Per questo motivo la data milanese in programma al Magnolia si presentava come un appuntamento irrinunciabile e, nonostante una serata fredda da collant sotto il tubino e un cielo plumbeo che per ore non ha promesso nulla di buono, la risposta del pubblico non si è fatta attendere.
Aprire la serata era compito degli Aquarama, che hanno portato sul palco del Magnolia il loro disco “Riva” uscito da pochissimo. Non siamo praticissimi del genere suonato da questi ragazzi, qualcosa tra i The Smiths e i The Beach Boys – ma con più groove – però l’esibizione senza sbavature ci è sembrata interessante tanto che un’ascoltatina al disco, una volta a casa, gliel’abbiamo data volentieri.
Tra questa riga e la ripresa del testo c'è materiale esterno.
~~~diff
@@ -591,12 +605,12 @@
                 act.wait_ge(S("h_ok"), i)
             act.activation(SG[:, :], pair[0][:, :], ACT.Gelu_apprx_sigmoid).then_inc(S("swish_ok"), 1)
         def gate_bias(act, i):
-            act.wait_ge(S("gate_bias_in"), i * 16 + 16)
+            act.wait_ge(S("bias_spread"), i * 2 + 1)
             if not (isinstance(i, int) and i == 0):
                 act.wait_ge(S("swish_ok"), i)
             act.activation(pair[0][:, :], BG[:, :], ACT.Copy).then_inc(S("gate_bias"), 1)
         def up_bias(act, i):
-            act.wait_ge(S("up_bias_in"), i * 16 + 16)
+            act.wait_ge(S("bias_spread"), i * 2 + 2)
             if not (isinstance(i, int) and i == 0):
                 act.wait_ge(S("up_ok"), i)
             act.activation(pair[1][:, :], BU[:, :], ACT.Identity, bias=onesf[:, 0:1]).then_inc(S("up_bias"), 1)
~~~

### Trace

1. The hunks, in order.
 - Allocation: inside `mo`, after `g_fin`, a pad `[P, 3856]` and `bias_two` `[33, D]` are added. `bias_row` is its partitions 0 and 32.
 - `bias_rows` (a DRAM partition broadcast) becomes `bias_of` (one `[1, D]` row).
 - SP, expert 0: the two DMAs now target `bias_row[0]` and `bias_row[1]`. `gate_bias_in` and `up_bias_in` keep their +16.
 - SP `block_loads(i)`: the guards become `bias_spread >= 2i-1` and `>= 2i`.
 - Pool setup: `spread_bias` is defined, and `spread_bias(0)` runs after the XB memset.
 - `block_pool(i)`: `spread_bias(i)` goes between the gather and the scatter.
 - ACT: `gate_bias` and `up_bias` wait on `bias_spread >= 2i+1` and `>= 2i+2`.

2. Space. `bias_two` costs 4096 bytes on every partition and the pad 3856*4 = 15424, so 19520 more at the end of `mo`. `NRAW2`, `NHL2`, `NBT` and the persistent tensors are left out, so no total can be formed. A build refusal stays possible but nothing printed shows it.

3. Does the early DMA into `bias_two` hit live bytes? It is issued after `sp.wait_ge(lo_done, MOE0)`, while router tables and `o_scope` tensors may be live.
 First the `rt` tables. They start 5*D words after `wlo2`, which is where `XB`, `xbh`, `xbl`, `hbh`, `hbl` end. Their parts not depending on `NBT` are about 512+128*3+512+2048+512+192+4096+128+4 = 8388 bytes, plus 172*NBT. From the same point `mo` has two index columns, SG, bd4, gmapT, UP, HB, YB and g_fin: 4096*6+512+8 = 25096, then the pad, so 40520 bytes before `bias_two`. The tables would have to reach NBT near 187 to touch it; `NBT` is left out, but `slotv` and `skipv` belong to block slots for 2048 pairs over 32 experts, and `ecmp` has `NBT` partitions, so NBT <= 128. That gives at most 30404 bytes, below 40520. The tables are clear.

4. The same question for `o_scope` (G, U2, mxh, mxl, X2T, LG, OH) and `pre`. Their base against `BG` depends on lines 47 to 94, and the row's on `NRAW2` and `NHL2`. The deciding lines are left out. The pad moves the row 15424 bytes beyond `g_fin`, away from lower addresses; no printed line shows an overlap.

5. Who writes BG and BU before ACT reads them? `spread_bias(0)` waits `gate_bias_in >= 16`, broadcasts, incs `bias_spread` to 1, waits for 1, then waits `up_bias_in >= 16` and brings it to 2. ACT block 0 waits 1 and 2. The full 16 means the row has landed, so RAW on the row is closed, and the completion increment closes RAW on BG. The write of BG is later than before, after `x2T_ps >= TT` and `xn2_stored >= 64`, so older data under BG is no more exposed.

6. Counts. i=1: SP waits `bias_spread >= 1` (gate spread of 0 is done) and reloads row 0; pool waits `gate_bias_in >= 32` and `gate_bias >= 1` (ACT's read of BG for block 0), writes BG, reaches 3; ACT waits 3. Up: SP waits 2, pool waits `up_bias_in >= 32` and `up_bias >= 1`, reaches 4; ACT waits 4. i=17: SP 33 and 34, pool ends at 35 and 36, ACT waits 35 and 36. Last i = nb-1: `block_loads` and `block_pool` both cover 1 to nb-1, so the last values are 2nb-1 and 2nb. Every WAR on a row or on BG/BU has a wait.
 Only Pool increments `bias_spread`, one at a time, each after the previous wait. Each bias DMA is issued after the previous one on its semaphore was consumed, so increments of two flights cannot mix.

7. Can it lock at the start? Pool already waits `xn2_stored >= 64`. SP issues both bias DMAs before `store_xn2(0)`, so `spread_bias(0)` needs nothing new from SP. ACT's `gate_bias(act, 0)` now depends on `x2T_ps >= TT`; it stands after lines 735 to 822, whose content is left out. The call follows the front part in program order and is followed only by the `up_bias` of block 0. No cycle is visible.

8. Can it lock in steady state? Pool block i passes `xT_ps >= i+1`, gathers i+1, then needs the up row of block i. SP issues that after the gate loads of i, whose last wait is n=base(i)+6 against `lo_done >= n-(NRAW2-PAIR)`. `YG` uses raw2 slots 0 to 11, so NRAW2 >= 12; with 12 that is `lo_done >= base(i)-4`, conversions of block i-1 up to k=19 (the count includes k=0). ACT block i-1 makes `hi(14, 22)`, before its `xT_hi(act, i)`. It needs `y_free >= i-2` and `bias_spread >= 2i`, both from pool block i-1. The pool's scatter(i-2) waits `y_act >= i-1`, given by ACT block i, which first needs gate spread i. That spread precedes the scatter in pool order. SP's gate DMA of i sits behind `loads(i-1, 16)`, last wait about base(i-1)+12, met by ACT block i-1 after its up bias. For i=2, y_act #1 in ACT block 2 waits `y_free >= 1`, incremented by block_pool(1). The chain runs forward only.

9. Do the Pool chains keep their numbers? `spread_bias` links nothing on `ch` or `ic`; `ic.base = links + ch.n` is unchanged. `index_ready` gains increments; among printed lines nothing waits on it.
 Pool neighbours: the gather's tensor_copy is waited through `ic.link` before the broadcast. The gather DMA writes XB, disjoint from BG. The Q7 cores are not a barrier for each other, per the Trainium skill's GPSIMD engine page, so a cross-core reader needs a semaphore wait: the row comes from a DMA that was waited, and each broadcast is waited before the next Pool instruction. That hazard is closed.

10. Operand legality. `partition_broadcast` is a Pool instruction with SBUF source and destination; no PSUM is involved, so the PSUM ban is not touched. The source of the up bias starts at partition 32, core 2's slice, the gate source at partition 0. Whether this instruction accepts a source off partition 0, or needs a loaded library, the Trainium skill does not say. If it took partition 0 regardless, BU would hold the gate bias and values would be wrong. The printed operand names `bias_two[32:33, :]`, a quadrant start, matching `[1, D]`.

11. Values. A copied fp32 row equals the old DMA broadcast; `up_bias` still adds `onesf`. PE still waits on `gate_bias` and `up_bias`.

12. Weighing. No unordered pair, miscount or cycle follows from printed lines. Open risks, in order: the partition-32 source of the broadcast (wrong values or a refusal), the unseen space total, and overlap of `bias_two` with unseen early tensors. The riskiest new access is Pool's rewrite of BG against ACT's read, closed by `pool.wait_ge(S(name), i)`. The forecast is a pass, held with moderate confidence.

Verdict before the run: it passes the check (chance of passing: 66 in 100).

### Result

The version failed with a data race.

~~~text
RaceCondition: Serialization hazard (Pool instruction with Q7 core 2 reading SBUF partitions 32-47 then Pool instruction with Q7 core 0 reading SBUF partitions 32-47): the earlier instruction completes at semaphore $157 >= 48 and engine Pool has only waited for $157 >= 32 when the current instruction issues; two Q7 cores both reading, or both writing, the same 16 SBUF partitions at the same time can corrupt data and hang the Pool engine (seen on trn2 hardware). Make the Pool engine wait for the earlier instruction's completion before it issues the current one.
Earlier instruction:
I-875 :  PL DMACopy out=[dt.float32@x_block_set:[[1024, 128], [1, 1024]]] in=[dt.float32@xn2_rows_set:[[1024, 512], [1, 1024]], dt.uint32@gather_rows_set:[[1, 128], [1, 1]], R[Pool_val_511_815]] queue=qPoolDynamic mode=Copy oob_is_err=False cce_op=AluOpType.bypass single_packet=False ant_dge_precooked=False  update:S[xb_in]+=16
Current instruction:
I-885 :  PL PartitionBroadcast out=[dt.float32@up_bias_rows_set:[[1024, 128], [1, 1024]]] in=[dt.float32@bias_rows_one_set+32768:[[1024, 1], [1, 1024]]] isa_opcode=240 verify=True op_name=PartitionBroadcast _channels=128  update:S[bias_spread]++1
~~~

Alle 22:30 il cielo ha finalmente smesso di fare i capricci e sulle note iniettate di groove del tema di “007 Licenza di uccidere” attaccano i Badbadnotgood. Questi quattro ragazzi canadesi poco più che ventenni, apparentemente dei nerd strappati a Dungeons And Dragons e portatori sani di acne, in poco più di un’ora hanno fatto qualcosa di magico e incredibile: non si tratta solo di essere portentosi fenomeni del jazz, si tratta di interpretare il jazz ai più alti livelli in circolazione e di saper suonare con piglio esperto – un tempo si diceva essere dei “manici”. Il genere non ammette approssimazione, anche quando suonato con una formula che permette di avvicinare gente che magari non è andata – e non andrà mai – oltre “Kind Of Blue” di Miles Davis o “A Love Supreme” di Coltrane. Le venature hip hop nella formula live contano poi fino a un certo punto – l’esecuzione live di pezzi come “Lavender” ne è l’esempio perfetto – e servono solo come partenze per divagazioni in jam che mantengono giusto il refrain originario e si estendono su “solo” che a turni tutti e quattro ci regalano e si regalano, in una continua decostruzione e ricostruzione verso il crescendo dei propri brani più famosi.
Con una presenza scenica ai limiti dell’imbarazzo – diktat in realtà di ogni jazzista (ricordo camice hawaiane di manifattura scadente a serate di gala e pubblico confuso da tale noncuranza) – e inframezzi quali improbabili accenni di danza classica, air basket con tiro da tre e un’improvvisata “tequila” adorata dal pubblico, i quattro canadesi hanno regalato un concerto sublime a Milano. A parere di chi scrive, ad oggi il miglior live visto nel 2017.
Nessun appunto, nessun “ma”, nessun “se”: a nostro giudizio è stato tutto perfetto, eccellente, indimenticabile e non c’è spazio per riflessioni a posteriori o ulteriori analisi. Con pochi euro e qualche birretta, a Milano l’altra sera abbiamo assistito a qualcosa di bellissimo.